Note that reliable information is difficult to obtain; the information in CLDR is an estimate culled from different sources, including the World Bank, CIA Factbook, and others. The GDP and country literacy figures are taken from the World Bank where available, otherwise supplemented by FactBook data and other sources. The GDP figures are “PPP (constant 2000 international $)”. Much of the per-language data is taken from the Ethnologue, but is supplemented and processed using many other sources, including per-country census data. (The focus of the Ethnologue is native speakers, which includes people who are not literate, and excludes people who are functional second-language users.) Some references are marked in the XML files, with attributes such as references="R1010" .

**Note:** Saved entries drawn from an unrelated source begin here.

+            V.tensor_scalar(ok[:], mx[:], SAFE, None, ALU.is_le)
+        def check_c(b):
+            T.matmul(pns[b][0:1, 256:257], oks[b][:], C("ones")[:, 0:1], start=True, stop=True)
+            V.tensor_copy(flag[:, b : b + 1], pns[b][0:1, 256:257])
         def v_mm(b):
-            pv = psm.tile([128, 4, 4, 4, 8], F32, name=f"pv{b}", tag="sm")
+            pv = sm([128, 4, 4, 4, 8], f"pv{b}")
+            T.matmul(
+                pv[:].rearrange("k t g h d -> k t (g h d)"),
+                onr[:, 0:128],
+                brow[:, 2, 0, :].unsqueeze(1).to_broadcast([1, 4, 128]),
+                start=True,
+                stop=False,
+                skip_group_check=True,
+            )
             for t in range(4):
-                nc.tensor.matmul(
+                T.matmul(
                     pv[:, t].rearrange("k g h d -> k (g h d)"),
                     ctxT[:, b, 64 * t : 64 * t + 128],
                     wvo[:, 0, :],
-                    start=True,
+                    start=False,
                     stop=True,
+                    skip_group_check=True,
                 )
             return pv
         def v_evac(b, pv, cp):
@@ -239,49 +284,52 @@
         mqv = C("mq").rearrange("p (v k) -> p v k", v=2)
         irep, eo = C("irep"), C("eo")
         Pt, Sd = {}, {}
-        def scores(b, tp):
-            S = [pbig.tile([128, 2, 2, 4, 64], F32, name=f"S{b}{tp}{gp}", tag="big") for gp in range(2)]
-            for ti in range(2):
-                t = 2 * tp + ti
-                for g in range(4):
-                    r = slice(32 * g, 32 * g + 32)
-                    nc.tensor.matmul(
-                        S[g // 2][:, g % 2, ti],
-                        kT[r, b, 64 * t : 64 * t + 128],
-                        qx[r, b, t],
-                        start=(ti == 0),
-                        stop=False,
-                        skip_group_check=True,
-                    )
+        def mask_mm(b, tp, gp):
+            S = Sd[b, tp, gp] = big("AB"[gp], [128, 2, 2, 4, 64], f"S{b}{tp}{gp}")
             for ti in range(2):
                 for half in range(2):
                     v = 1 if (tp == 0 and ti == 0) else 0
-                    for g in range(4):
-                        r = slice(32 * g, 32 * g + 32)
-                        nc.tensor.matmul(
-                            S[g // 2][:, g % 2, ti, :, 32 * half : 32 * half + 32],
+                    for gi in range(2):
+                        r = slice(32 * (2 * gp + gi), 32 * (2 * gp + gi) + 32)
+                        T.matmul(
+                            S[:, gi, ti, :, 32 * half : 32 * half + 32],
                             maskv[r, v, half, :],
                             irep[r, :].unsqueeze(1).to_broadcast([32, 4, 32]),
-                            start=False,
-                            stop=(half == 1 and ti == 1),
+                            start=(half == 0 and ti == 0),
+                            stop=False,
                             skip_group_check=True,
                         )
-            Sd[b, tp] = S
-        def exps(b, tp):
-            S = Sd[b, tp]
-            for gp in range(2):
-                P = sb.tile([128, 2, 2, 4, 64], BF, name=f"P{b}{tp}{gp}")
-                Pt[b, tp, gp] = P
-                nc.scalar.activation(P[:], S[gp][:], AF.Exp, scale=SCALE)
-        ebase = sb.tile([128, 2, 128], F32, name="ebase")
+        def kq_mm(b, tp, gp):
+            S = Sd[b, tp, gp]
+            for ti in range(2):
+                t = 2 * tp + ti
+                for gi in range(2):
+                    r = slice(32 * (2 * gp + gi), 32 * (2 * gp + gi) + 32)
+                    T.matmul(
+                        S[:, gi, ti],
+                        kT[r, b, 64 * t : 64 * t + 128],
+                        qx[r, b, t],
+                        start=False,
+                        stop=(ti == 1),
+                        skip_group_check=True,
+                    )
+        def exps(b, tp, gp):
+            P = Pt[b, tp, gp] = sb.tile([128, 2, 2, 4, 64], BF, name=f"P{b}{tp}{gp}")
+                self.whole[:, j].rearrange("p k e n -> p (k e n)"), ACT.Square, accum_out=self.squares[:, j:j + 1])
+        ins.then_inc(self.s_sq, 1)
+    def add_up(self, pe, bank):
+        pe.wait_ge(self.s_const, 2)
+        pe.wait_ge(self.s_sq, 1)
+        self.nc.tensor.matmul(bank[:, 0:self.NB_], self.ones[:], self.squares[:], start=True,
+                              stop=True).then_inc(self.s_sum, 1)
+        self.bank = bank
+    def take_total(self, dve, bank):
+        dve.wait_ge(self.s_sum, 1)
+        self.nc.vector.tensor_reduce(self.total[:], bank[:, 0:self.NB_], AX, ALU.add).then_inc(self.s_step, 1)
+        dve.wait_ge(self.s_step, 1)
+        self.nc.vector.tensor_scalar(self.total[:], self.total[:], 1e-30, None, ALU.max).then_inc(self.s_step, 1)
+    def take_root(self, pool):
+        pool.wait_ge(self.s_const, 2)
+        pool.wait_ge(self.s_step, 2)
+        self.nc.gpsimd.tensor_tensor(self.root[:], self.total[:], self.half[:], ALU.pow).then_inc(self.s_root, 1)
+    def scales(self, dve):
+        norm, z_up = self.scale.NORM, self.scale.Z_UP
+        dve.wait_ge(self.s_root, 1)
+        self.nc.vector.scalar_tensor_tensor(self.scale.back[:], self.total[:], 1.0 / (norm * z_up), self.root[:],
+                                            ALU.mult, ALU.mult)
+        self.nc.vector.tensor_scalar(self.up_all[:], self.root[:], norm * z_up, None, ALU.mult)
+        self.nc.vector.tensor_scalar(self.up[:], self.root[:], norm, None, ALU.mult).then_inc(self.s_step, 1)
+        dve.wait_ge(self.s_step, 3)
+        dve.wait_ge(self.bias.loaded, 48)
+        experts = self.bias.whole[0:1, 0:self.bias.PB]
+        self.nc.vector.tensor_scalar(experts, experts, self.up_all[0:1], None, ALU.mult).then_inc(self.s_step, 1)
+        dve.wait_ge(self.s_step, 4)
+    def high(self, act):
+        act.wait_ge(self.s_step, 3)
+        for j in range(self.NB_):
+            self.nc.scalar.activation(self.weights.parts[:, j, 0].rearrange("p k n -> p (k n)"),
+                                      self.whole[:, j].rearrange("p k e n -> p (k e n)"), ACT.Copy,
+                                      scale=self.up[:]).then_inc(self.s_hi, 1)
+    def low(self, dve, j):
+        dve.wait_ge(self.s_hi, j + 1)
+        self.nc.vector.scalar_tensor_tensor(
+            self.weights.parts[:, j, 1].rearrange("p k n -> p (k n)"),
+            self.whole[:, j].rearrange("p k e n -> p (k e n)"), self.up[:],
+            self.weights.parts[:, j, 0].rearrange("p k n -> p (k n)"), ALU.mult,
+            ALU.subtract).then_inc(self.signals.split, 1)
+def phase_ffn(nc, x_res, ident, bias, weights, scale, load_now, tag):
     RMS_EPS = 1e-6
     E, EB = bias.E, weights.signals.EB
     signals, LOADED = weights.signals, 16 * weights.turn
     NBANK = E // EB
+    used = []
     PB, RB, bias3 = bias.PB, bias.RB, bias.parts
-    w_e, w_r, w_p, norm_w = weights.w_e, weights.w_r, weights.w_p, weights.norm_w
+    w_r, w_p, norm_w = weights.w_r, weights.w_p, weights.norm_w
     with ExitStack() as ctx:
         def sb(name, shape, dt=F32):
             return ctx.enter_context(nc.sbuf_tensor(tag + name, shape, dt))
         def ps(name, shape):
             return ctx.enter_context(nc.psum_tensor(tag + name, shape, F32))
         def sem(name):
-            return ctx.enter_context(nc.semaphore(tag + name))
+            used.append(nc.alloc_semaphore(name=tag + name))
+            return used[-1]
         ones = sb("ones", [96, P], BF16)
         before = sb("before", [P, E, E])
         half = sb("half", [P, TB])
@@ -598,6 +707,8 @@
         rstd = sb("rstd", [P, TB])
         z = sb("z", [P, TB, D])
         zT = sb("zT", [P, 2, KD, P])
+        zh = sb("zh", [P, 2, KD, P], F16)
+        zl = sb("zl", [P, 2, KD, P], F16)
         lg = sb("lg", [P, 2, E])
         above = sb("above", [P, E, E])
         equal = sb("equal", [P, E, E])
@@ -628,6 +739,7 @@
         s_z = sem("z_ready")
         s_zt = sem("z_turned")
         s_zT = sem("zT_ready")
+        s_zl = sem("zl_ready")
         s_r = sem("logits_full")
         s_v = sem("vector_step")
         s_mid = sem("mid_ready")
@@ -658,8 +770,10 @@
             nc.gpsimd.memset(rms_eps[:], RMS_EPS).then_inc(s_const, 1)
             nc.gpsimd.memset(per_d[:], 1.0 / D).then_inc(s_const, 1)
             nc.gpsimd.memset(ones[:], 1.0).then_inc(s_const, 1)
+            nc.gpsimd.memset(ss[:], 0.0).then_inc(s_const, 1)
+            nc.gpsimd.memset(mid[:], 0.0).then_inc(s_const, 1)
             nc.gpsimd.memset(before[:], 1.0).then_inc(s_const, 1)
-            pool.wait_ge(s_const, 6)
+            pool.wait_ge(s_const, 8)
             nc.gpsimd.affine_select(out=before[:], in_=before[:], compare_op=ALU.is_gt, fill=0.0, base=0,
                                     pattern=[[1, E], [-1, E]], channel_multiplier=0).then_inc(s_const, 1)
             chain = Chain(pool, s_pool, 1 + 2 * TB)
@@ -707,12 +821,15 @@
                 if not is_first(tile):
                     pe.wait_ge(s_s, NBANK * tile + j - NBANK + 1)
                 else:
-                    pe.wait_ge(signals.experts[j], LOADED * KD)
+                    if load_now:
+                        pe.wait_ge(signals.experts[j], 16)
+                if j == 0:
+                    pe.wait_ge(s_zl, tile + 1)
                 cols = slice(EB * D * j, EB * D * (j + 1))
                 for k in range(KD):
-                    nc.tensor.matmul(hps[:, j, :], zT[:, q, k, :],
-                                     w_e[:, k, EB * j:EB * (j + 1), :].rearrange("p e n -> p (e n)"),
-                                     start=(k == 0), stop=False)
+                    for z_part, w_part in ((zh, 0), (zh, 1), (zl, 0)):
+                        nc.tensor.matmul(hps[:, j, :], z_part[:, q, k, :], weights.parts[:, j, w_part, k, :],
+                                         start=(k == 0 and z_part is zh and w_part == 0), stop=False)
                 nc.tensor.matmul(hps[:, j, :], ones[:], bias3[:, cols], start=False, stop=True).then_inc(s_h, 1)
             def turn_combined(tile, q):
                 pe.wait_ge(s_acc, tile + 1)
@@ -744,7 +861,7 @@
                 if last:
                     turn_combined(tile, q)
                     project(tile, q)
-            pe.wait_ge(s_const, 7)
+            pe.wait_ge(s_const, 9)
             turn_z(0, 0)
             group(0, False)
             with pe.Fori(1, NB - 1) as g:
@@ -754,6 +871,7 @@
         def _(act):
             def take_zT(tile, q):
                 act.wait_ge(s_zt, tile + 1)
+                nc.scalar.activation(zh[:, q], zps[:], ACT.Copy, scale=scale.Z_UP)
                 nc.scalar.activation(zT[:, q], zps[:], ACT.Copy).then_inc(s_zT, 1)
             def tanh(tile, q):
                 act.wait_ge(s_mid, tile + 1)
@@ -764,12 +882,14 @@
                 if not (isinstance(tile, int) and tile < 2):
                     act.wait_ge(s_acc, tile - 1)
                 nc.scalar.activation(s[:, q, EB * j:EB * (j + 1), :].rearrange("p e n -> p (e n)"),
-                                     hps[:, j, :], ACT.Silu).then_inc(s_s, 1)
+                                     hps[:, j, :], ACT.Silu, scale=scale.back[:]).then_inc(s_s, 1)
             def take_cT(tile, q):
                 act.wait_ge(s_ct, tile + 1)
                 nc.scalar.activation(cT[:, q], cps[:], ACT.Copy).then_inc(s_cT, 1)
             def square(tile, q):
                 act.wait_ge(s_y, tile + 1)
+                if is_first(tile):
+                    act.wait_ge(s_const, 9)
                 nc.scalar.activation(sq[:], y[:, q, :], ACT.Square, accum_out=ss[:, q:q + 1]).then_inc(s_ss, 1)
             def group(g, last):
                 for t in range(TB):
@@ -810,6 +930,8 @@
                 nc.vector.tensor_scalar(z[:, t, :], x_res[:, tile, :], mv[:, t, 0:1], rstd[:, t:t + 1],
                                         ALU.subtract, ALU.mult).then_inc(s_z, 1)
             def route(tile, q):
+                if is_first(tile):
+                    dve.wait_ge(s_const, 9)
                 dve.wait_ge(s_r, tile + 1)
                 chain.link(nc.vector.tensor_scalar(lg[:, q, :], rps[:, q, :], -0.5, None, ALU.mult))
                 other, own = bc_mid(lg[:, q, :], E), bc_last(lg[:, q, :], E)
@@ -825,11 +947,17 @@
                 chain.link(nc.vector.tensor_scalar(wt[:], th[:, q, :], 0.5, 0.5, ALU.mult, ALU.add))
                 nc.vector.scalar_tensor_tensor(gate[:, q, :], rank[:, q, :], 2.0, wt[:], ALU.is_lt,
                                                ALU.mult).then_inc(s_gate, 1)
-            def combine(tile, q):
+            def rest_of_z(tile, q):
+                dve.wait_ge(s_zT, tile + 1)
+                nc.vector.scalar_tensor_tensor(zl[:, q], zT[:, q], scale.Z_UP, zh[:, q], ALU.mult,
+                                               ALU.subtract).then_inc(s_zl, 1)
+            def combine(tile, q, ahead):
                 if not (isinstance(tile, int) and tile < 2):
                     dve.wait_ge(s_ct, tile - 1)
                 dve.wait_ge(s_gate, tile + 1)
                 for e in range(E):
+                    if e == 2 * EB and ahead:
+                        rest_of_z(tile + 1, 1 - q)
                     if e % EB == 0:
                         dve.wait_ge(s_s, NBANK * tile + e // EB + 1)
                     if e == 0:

The percentages may add up to more than 100% due to multilingual populations, or may be less than 100% due to illiteracy or because the data has not yet been gathered or processed. Languages with smaller populations might not be included.

The following describes the meaning of some of these terms—as used in CLDR—in more detail.

literacy percent for the territory — an estimate of the percentage of the country’s population that is functionally literate.

language population percent — an estimate of the number of people who are functional in that language in that country, including both first and second language speakers. The level of fluency is that necessary to use a UI on a computer, smartphone, or similar devices, rather than complete fluency.

literacy percent for language population — Within the set of people who are functional in the corresponding language (as specified by language population percent), this is an estimate of the percentage of those people who are functionally literate in that language, that is, who are capable of reading or writing in that language, even if they do not regularly use it for reading or writing. If not specified, this defaults to the literacy percent for the territory.

writing percent — Within the set of people who are functional in the corresponding language (as specified by language population percent), this is an estimate of the percentage of those people who regularly read or write a significant amount in that language. Ideally, the regularity would be measured as “7-day actives”. If it is known that the language is not widely or commonly written, but there are no solid figures, the value is typically given 1%-5%.

For a language such as Swiss German, which is typically not written, even though nearly the whole native Germanophone population could write in Swiss German, the literacy percent for language population is high, but the writing percent is low.

official language — as used in CLDR, a language that can generally be used in all communications with a central government. That is, people can expect that essentially all communication from the government is available in that language (ballots, information pamphlets, legal documents, …) and that they can use that language in any communication to the central government (petitions, forms, filing lawsuits, …).

Official languages for a country in this sense are not necessarily the same as those with official legal status in the country. For example, Irish is declared to be an official language in Ireland, but English has no such formal status in the United States. Languages such as the latter are called de facto official languages. As another example, German has legal status in Italy, but cannot be used in all communications with the central government, and is thus not an official language of Italy for CLDR purposes. It is, however, an official regional language. Other languages are declared to be official, but can’t actually be used for all communication with any major governmental entity in the country. There is no intention to mark such nominally official languages as “official” in the CLDR data.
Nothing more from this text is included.